I have a few questions concerning the version compatiblity of assemblies.
Let me first depict the scenario:
I am a component designer, my customers are mainly people who design and
sell end-user applications.
I am using design-time licenses and my components are strongly named.
Now I made a update to my component which doesn't break backwards
compatibility and send this version to my customers.
Since my new version is fixing a number of unwanted features, my customers
want to send this update to their customers, but without recompiling their
application, so just the component.
How can this be done?
1. Using a publisher profile file with my component is of no use: according
to the documentation such a file (policy. ... .dll) must be installed in the
GAC of the client PC. Hardly a feasible solution: I don't see their
end-users performing this.
2. Ask my customers to send an (updated) Application Configuration File with
my component, which tells their application to load the newer version of the
component? This would work for them, but for the IT shops that are using my
component (amongst other components from other vendors) this may be a
nightmare, because they have to update the configuration files from all
applications they have made with this component, merging my redirections
with that from other vendors.
Is there no easy, straightforward way to do this? Am I missing something?
Were we not told that everything would installable with a simple copy?
Please advice.
Roland
David Browne - 22 Nov 2004 03:08 GMT
> Greetings.
> I have a few questions concerning the version compatiblity of assemblies.
[quoted text clipped - 8 lines]
> application, so just the component.
> How can this be done?

In this case the AssemblyVersion should _not_ be changed.  If you want
compatability, don't change the AssemblyVersion.  Use the
AssemblyFileVersion to track your builds and versions, but only increment
the AssemblyVersion when you are breaking compatiblilty and want to force a
recompile and allow side-by-side execution.
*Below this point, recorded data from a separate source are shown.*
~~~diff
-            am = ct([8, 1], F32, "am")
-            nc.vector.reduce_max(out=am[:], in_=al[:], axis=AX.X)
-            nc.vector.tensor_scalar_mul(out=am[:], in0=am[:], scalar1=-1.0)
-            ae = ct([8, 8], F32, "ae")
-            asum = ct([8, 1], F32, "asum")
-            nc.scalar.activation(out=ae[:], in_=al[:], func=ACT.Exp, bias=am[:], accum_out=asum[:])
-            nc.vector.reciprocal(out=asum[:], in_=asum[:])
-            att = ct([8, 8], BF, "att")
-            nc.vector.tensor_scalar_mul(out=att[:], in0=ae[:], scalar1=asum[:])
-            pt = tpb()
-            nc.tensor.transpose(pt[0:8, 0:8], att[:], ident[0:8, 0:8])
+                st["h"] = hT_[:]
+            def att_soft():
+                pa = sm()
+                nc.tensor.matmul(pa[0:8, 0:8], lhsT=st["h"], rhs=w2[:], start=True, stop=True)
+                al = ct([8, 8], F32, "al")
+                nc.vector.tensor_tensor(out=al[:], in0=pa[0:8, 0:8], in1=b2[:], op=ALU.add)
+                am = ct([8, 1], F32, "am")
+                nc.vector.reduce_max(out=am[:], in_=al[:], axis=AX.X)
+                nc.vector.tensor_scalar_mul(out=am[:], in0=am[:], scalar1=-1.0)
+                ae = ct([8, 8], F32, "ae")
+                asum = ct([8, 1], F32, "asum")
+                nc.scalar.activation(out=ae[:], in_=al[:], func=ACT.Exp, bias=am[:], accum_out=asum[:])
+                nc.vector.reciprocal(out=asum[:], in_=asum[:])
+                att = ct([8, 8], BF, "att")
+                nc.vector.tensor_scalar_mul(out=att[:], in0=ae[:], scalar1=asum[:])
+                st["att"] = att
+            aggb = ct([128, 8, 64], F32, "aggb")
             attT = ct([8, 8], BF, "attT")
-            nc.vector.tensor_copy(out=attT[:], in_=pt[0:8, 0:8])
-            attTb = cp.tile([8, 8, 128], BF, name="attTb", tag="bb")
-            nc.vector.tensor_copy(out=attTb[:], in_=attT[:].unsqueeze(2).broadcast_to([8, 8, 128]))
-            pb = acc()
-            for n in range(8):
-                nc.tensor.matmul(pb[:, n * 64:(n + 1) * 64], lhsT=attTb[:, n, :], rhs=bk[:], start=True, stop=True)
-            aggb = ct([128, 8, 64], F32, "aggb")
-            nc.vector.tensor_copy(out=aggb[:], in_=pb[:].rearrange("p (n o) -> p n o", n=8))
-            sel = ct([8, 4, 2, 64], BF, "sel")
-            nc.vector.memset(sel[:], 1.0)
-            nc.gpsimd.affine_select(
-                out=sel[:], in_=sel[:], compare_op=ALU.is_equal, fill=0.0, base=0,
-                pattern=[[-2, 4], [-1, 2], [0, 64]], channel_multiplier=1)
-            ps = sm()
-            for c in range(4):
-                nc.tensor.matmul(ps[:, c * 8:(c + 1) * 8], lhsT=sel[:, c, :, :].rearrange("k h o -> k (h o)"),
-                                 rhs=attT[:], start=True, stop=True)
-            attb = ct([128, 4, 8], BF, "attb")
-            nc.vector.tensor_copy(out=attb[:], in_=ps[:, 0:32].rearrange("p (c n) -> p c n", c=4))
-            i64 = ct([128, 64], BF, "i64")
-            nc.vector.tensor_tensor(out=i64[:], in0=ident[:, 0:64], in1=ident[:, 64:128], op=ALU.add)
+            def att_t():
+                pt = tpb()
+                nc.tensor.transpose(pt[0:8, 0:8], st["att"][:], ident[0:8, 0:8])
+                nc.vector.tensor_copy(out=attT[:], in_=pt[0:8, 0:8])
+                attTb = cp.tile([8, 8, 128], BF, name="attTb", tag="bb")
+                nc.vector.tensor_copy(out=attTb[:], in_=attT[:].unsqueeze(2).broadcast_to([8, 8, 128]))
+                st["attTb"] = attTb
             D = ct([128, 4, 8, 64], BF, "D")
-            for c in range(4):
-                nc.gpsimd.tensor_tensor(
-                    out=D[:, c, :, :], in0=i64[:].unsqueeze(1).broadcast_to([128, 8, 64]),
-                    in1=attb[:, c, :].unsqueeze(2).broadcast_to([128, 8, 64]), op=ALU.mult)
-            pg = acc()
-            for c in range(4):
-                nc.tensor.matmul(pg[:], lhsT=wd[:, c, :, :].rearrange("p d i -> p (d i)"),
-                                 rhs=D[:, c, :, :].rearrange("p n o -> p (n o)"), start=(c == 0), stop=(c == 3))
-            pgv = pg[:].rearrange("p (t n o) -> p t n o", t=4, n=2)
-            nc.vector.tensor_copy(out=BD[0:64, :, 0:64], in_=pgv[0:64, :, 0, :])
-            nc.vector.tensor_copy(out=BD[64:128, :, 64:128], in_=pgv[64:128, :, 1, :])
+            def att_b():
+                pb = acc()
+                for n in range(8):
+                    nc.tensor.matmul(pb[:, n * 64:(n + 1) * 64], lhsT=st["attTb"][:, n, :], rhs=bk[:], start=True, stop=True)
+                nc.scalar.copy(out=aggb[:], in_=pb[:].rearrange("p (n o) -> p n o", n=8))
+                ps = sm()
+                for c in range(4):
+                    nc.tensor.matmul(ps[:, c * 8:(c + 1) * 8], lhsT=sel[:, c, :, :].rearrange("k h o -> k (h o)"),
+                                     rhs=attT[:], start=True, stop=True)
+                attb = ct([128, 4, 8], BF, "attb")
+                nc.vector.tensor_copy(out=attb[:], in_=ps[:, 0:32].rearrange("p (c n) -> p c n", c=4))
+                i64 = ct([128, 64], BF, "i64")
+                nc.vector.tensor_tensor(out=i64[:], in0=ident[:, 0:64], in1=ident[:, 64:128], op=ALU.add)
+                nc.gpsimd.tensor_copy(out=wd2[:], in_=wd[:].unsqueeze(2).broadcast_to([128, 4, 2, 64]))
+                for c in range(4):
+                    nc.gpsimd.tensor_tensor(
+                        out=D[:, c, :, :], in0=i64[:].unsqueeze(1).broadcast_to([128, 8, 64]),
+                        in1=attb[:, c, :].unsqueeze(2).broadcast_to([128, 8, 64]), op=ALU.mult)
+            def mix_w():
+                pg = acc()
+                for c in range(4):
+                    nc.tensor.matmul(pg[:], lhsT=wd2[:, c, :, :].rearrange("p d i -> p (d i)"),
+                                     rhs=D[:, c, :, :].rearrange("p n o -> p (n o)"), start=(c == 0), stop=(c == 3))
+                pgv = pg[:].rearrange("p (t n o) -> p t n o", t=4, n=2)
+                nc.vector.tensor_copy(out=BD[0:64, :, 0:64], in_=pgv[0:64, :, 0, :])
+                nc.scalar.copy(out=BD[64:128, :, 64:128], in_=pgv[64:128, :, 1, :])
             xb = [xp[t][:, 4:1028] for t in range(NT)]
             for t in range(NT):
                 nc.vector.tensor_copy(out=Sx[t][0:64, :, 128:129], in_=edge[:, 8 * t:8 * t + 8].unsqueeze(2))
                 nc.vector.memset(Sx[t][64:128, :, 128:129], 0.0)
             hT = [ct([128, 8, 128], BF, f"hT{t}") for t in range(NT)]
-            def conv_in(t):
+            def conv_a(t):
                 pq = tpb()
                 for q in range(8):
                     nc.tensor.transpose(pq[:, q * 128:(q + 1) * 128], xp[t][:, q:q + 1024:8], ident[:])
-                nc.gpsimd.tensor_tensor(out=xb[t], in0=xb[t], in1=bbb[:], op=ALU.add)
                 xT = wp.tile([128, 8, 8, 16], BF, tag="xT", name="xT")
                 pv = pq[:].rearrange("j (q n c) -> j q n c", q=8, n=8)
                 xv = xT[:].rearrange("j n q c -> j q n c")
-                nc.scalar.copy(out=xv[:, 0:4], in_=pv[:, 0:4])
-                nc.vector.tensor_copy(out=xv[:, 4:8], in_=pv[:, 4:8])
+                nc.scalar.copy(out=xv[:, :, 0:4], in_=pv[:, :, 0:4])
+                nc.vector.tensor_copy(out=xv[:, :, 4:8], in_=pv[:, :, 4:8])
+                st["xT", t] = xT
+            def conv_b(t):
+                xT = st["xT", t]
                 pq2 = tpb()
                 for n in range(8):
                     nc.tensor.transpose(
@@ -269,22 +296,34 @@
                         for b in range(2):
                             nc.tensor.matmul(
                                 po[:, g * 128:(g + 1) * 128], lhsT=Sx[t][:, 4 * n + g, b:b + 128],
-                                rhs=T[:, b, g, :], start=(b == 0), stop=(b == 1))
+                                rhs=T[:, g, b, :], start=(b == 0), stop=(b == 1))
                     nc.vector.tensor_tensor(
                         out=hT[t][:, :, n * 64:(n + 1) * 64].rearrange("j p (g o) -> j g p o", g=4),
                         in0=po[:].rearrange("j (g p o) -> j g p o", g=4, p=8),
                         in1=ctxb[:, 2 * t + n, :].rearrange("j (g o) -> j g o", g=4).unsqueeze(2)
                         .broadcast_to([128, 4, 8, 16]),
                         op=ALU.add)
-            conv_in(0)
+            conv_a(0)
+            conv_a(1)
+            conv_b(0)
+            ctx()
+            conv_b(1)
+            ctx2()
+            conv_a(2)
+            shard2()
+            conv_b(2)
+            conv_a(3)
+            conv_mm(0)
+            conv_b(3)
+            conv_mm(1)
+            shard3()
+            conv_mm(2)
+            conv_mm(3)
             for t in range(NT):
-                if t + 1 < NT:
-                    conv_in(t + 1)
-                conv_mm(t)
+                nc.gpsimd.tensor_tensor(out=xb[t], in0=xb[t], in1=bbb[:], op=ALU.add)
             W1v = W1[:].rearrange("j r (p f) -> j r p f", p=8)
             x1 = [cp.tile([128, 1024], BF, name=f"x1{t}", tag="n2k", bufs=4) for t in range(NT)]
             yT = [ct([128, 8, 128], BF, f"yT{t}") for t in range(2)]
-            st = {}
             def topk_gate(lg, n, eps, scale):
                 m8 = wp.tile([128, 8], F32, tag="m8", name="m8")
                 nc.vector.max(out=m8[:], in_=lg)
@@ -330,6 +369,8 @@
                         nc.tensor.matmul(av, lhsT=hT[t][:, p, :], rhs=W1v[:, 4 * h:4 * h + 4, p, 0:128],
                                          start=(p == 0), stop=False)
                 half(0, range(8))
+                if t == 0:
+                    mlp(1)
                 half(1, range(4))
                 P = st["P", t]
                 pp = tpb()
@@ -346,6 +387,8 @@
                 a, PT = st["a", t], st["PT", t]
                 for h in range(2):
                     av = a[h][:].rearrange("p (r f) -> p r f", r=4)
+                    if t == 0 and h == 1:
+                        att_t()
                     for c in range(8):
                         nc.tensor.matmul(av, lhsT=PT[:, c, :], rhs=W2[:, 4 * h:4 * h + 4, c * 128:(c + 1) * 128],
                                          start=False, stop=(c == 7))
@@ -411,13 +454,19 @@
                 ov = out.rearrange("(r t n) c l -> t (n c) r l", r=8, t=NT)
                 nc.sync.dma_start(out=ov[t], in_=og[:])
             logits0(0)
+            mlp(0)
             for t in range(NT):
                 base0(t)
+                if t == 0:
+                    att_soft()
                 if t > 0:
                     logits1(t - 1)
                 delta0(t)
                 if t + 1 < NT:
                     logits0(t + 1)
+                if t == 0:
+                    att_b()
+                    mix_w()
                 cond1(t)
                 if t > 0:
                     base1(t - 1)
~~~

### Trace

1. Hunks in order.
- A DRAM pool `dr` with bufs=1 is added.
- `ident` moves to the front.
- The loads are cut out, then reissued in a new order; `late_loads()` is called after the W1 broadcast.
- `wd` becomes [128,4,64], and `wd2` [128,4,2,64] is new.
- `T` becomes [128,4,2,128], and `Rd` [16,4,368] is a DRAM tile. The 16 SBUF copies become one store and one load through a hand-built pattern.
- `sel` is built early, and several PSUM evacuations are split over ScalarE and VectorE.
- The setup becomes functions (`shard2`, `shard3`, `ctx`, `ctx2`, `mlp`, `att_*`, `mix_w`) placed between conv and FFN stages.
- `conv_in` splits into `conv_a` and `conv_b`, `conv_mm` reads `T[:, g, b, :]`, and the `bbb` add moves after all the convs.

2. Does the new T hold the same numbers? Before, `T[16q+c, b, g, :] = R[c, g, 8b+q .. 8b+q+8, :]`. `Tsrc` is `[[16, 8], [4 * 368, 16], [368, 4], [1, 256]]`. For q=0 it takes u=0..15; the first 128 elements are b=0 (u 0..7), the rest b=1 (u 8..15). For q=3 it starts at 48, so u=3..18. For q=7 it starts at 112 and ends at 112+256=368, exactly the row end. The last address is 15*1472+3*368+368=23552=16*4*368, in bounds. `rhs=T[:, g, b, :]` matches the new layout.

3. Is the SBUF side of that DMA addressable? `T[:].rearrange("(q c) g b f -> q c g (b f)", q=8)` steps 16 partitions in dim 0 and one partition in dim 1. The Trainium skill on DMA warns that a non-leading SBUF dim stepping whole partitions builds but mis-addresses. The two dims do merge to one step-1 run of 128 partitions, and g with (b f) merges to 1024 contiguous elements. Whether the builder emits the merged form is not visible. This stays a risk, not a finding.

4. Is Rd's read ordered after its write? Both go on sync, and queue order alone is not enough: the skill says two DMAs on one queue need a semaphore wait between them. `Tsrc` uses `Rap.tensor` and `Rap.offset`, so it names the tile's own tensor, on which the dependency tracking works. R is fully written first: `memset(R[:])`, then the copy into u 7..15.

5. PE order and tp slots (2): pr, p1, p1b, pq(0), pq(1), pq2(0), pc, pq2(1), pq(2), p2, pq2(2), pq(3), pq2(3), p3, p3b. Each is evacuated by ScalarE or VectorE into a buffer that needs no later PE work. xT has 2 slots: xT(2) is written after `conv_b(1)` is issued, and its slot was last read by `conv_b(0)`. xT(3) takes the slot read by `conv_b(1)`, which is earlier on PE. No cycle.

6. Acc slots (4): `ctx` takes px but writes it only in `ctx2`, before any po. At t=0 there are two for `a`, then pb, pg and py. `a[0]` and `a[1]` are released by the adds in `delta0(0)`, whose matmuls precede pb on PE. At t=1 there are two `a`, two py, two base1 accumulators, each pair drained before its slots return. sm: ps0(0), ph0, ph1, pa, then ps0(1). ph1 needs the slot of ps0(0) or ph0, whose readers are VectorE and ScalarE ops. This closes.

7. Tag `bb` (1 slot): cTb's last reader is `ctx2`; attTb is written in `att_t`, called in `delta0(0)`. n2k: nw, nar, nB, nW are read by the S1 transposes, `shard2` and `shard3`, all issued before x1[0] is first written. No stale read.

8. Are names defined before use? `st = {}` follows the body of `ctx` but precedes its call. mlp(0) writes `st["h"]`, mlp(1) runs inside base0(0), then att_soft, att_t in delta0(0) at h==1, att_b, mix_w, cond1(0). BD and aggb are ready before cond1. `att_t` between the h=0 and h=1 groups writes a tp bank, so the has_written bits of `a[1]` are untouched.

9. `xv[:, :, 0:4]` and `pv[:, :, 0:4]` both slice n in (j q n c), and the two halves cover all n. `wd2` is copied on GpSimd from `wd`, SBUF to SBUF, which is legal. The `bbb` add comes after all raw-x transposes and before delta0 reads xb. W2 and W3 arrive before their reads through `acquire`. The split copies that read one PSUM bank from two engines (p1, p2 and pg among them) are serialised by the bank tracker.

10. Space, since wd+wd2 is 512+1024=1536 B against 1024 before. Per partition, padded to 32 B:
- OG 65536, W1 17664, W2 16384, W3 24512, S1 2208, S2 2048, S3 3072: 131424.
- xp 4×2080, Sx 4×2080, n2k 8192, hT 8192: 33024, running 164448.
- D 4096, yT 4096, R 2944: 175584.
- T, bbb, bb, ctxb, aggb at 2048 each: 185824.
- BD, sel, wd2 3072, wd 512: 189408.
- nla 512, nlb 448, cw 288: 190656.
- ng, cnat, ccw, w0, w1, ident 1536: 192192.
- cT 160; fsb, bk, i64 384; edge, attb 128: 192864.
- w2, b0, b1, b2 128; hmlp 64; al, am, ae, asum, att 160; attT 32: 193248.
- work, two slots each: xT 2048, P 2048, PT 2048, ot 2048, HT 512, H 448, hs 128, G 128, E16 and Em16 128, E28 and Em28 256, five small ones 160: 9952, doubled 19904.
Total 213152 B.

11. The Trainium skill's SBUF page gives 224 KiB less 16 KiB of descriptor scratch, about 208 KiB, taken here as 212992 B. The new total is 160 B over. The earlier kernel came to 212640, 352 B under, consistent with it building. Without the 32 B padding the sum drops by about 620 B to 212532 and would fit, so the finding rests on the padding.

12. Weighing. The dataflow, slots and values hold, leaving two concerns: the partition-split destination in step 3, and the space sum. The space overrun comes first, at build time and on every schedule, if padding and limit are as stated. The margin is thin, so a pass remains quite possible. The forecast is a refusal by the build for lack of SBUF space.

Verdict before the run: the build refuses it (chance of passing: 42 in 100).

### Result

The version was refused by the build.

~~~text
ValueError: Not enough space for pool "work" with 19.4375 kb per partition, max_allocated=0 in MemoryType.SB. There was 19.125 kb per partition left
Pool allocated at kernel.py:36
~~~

I usually increment the only the major and minor versions for the
AssemblyVersion.

So start with:

AssemblyVersion 1.0.0.0
AssemblyFileVersion 1.0.0.0

Fix a bug, and this becomes:

AssemblyVersion 1.0.0.0
AssemblyFileVersion 1.0.0.1

After substantial, but non-breaking changes:

AssemblyVersion 1.0.0.0
AssemblyFileVersion 1.0.1.0

And after a new version with new types and changed interfaces or
backwards-compatibility challenges:

AssemblyVersion 1.1.0.0
AssemblyFileVersion 1.1.0.0

David
roland - 22 Nov 2004 08:01 GMT
Thanks for your reply David, but unfortunately this scheme does not work:
apparently Microsoft changed its approach when going from beta2 to the final
version. In contrast with what happened then, an assembly now has to have
the exact number (major.minor.release.build) as when the application was
compiled or it cannot be loaded anymore, except when a publisher policy
exists or a redirection is put in the application's configuration file.
Before (I didn't test this, so I take it for granted), only the first two
numbers where taken into account, and sadly, most of the people are still
assuming this is the case....
Greetings, Roland

> > Greetings.
> > I have a few questions concerning the version compatiblity of assemblies.
[quoted text clipped - 40 lines]
>
> David
David Browne - 22 Nov 2004 14:27 GMT
> Thanks for your reply David, but unfortunately this scheme does not work:
> apparently Microsoft changed its approach when going from beta2 to the
[quoted text clipped - 6 lines]
> numbers where taken into account, and sadly, most of the people are still
> assuming this is the case....

I think you misread my suggestion.

You are correct that the AssemblyVersion must match exactly, which is why I
suggested incrementing the AssemblyVersion only rarely.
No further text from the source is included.